[INPUT — start]

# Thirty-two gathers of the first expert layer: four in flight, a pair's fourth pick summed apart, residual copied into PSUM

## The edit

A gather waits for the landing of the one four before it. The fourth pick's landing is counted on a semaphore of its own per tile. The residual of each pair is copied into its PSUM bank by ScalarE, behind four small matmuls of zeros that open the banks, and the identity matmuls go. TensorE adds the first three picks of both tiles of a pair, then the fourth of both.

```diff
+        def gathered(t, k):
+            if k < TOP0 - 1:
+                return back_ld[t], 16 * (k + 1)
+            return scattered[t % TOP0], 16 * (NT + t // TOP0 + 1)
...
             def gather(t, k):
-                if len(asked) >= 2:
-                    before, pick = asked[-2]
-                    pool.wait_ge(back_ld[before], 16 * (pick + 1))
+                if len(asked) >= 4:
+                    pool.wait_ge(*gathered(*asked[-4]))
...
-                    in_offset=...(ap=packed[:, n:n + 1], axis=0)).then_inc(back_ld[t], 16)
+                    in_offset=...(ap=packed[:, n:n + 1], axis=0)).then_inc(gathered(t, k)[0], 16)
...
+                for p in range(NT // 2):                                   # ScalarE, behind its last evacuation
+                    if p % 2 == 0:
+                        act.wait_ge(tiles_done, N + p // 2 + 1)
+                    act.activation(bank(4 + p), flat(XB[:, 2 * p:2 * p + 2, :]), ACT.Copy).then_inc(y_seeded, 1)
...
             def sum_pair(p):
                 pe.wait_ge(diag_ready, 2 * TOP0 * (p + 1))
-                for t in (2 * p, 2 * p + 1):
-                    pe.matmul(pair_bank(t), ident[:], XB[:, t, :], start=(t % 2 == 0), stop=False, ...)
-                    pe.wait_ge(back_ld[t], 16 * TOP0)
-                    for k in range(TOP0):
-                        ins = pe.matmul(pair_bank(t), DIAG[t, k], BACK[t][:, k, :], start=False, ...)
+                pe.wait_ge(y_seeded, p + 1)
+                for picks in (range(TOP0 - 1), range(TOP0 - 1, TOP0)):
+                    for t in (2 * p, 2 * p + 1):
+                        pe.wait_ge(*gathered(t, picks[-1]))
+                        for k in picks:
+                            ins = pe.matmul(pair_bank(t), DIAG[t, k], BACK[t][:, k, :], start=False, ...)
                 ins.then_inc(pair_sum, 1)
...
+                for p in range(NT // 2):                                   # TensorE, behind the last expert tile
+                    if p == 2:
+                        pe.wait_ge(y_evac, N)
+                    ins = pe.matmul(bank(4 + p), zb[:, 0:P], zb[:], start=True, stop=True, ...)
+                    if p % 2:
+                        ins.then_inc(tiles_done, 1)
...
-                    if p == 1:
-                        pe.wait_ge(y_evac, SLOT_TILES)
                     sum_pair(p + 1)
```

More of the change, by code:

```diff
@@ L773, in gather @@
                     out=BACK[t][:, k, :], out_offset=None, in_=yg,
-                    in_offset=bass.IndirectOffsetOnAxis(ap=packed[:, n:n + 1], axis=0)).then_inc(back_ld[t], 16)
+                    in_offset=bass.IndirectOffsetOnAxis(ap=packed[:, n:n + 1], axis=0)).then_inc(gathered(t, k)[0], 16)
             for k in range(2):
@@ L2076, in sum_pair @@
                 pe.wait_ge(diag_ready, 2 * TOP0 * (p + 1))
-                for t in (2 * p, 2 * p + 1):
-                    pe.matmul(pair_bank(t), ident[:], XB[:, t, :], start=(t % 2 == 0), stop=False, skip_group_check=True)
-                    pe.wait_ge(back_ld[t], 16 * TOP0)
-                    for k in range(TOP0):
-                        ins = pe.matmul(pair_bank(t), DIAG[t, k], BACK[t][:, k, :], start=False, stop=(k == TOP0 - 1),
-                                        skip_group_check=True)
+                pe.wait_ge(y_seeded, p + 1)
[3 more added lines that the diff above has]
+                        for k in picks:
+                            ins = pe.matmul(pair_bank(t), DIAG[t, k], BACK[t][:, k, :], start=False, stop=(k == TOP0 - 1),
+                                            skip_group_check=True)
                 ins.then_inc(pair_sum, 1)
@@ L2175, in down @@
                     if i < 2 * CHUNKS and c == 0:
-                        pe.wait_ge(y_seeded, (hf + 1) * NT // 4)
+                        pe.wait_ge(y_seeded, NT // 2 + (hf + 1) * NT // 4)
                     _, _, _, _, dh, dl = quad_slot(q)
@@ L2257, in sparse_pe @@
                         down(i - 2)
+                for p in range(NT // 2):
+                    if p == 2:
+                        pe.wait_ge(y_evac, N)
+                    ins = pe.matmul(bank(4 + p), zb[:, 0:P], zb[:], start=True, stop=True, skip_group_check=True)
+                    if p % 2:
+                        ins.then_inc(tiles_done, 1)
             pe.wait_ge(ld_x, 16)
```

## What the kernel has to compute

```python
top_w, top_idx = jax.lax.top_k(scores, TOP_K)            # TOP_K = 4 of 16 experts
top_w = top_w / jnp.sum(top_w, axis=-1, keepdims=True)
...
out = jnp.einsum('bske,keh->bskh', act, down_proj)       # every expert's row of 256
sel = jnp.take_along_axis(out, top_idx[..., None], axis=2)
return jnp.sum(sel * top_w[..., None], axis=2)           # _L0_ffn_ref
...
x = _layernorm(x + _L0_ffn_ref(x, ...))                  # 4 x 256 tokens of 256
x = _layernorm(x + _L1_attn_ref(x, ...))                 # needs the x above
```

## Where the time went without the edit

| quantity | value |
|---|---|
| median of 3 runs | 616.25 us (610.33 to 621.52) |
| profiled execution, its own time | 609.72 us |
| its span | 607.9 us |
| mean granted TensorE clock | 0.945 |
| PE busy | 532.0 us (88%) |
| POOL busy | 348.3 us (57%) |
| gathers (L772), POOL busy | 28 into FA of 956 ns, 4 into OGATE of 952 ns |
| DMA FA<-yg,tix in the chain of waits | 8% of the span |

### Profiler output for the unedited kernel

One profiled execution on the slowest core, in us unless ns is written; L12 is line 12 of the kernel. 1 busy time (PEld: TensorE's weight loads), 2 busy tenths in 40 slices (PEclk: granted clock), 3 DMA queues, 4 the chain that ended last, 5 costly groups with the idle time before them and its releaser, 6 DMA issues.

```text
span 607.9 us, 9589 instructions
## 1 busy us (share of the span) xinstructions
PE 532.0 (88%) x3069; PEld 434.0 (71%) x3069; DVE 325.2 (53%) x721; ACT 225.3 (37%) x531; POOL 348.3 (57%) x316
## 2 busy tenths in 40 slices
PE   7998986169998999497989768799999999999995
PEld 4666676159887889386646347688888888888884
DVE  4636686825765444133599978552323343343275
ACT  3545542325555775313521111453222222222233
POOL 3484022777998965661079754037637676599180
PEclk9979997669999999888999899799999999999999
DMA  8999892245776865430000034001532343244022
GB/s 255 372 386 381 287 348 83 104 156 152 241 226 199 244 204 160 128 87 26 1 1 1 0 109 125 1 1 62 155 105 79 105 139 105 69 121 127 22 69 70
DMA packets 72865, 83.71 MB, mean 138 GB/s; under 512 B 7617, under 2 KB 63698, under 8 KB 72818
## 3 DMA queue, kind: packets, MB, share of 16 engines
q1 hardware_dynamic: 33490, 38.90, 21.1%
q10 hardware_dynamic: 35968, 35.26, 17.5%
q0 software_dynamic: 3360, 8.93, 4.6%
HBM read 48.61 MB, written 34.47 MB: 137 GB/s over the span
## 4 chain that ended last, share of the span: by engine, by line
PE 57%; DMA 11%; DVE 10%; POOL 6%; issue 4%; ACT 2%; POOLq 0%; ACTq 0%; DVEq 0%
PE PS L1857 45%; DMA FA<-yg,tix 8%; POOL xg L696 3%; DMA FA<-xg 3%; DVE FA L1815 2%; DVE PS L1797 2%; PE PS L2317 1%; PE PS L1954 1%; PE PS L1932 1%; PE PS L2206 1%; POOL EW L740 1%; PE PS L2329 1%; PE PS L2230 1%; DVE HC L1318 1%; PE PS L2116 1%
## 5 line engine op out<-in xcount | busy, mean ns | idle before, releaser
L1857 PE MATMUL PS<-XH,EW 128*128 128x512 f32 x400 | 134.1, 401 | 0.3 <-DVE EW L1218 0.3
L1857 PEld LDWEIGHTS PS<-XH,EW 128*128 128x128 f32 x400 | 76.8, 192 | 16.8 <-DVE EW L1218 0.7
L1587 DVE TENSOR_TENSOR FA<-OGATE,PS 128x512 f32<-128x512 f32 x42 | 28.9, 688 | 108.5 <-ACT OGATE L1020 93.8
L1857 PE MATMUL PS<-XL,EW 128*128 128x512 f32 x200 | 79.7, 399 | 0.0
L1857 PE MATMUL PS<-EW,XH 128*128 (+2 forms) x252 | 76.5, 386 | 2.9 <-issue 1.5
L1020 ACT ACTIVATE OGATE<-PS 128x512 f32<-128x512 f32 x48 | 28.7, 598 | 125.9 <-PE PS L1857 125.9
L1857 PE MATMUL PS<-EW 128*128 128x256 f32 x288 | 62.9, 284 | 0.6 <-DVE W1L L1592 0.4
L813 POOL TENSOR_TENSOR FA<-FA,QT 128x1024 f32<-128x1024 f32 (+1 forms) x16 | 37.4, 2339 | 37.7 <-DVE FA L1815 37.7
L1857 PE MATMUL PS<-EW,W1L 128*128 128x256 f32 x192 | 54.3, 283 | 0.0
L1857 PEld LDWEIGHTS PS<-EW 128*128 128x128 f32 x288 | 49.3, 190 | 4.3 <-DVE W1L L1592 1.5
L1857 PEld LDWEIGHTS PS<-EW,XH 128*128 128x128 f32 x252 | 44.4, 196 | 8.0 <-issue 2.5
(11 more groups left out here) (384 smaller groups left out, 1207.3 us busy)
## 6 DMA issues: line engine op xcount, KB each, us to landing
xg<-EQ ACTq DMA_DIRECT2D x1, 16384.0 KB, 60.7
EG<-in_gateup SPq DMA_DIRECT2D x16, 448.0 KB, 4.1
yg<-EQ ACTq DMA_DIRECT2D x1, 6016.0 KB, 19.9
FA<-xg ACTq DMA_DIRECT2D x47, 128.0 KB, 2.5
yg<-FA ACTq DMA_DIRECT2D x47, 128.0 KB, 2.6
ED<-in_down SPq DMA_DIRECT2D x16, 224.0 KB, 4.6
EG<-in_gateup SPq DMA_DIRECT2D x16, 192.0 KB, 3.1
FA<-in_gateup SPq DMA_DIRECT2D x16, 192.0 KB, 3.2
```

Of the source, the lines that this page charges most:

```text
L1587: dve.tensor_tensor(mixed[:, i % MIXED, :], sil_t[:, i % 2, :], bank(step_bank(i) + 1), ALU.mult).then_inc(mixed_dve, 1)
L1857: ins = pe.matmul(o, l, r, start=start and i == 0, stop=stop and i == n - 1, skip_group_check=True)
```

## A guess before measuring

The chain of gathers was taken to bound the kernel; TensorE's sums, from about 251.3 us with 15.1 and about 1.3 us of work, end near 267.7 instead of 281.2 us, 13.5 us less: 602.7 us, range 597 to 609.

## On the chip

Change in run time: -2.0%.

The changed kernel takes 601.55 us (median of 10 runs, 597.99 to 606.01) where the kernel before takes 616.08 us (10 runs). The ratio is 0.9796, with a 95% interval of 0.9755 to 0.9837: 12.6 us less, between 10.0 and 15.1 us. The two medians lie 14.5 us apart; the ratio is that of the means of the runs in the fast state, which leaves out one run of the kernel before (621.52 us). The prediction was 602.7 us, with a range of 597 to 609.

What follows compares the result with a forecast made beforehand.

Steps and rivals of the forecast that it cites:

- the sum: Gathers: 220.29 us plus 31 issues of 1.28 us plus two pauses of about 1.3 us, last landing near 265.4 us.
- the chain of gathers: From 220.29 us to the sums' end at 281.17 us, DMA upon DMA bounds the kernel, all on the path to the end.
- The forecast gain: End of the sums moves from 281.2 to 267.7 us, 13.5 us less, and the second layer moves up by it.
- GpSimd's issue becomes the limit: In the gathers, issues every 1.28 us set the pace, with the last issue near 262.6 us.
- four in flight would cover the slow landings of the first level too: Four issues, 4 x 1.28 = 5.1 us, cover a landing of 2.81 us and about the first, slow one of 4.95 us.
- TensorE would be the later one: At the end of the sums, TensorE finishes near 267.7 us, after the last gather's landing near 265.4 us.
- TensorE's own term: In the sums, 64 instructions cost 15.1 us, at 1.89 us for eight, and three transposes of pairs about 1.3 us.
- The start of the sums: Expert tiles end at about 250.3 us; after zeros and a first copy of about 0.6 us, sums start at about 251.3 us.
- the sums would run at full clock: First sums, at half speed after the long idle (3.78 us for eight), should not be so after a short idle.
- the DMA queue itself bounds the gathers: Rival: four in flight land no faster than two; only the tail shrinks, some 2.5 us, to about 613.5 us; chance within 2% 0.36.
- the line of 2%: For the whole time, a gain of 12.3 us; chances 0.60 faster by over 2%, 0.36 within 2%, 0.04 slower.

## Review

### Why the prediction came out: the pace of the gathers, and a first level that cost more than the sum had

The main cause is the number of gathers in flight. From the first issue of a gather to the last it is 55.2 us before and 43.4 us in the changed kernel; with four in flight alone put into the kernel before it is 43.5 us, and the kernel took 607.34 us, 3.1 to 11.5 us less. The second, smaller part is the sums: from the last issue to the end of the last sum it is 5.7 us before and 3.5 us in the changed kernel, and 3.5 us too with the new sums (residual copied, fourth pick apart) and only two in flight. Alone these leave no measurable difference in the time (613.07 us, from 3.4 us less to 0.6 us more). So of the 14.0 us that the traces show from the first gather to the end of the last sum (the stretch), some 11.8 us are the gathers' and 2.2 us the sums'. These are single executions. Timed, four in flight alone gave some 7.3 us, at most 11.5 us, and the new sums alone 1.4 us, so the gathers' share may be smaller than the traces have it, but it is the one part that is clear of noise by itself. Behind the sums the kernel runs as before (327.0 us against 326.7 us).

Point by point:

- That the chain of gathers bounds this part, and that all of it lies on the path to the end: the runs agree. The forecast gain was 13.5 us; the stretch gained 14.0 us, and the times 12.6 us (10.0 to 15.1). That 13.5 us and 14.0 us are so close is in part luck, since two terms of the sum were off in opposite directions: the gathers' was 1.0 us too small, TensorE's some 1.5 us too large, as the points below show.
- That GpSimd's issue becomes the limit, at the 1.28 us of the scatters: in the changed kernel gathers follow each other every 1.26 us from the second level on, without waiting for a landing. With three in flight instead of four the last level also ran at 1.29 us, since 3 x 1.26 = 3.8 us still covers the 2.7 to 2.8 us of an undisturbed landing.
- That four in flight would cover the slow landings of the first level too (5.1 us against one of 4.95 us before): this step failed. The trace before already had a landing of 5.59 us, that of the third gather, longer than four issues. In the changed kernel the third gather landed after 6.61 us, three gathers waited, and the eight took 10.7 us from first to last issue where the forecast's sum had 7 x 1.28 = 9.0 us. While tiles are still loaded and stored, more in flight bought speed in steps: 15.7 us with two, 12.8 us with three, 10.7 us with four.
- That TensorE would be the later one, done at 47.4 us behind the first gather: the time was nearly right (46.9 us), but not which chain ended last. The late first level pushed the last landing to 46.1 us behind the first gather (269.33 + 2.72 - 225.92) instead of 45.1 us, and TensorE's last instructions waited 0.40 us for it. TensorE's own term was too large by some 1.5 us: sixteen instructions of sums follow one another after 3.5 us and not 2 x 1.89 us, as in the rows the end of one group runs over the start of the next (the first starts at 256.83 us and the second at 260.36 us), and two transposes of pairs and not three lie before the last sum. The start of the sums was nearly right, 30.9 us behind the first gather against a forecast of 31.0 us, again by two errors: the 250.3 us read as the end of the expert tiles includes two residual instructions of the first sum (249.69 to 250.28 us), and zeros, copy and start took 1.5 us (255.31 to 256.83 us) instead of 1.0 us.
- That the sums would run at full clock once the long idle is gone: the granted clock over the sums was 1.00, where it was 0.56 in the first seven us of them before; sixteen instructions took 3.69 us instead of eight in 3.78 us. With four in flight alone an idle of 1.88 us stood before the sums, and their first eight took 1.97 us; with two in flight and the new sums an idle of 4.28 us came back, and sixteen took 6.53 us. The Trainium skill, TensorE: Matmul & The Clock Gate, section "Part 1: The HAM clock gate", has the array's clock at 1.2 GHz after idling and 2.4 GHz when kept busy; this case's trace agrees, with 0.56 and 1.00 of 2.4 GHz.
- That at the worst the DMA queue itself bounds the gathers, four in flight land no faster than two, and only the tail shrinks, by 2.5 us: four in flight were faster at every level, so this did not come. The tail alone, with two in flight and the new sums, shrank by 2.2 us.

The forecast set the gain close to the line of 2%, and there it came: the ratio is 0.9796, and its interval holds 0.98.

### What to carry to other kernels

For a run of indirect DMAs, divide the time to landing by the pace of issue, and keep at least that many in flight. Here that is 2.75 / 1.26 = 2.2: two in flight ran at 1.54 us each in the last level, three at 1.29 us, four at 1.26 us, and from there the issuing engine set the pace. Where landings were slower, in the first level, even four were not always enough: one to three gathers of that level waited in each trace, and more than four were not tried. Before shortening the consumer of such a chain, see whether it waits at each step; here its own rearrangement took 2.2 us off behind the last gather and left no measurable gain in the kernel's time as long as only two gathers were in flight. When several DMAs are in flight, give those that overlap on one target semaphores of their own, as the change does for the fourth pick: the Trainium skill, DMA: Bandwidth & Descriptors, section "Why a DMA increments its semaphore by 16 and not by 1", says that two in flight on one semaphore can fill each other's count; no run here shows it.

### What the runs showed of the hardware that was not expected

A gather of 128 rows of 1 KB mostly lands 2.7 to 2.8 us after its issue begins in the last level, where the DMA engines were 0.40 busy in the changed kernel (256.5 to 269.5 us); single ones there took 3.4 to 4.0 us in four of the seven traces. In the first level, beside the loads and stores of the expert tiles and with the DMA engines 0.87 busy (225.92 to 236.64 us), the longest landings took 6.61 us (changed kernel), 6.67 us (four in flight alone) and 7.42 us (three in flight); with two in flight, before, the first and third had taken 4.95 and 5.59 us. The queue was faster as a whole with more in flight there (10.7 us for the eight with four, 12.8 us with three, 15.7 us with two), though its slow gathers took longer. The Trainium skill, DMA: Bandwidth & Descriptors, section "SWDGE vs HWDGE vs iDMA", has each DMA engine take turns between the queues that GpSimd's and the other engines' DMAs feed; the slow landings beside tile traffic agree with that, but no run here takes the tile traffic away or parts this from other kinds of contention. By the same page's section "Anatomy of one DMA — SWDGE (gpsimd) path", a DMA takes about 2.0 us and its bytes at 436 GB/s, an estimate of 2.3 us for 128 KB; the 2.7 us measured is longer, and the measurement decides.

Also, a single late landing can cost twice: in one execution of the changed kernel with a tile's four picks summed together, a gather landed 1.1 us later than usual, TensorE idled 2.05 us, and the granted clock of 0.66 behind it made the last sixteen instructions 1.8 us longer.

[INPUT — finish]

** WHAT TO DO **
Read through the records above and copy the lines that contain "shrinks".

** OUTPUT BELOW **
- the DMA queue itself bounds the gathers: Rival: four in flight land no faster than two; only the tail shrinks, some 2.5 us, to about 613.5 us; chance within 2% 0.36.
- That at the worst the DMA queue itself bounds the gathers, four in flight land no faster than two, and only the tail shrinks, by 2.5 us: four in flight were faster at every level, so this did not come. The tail alone, with two in flight and the new sums, shrank by 2.2 us.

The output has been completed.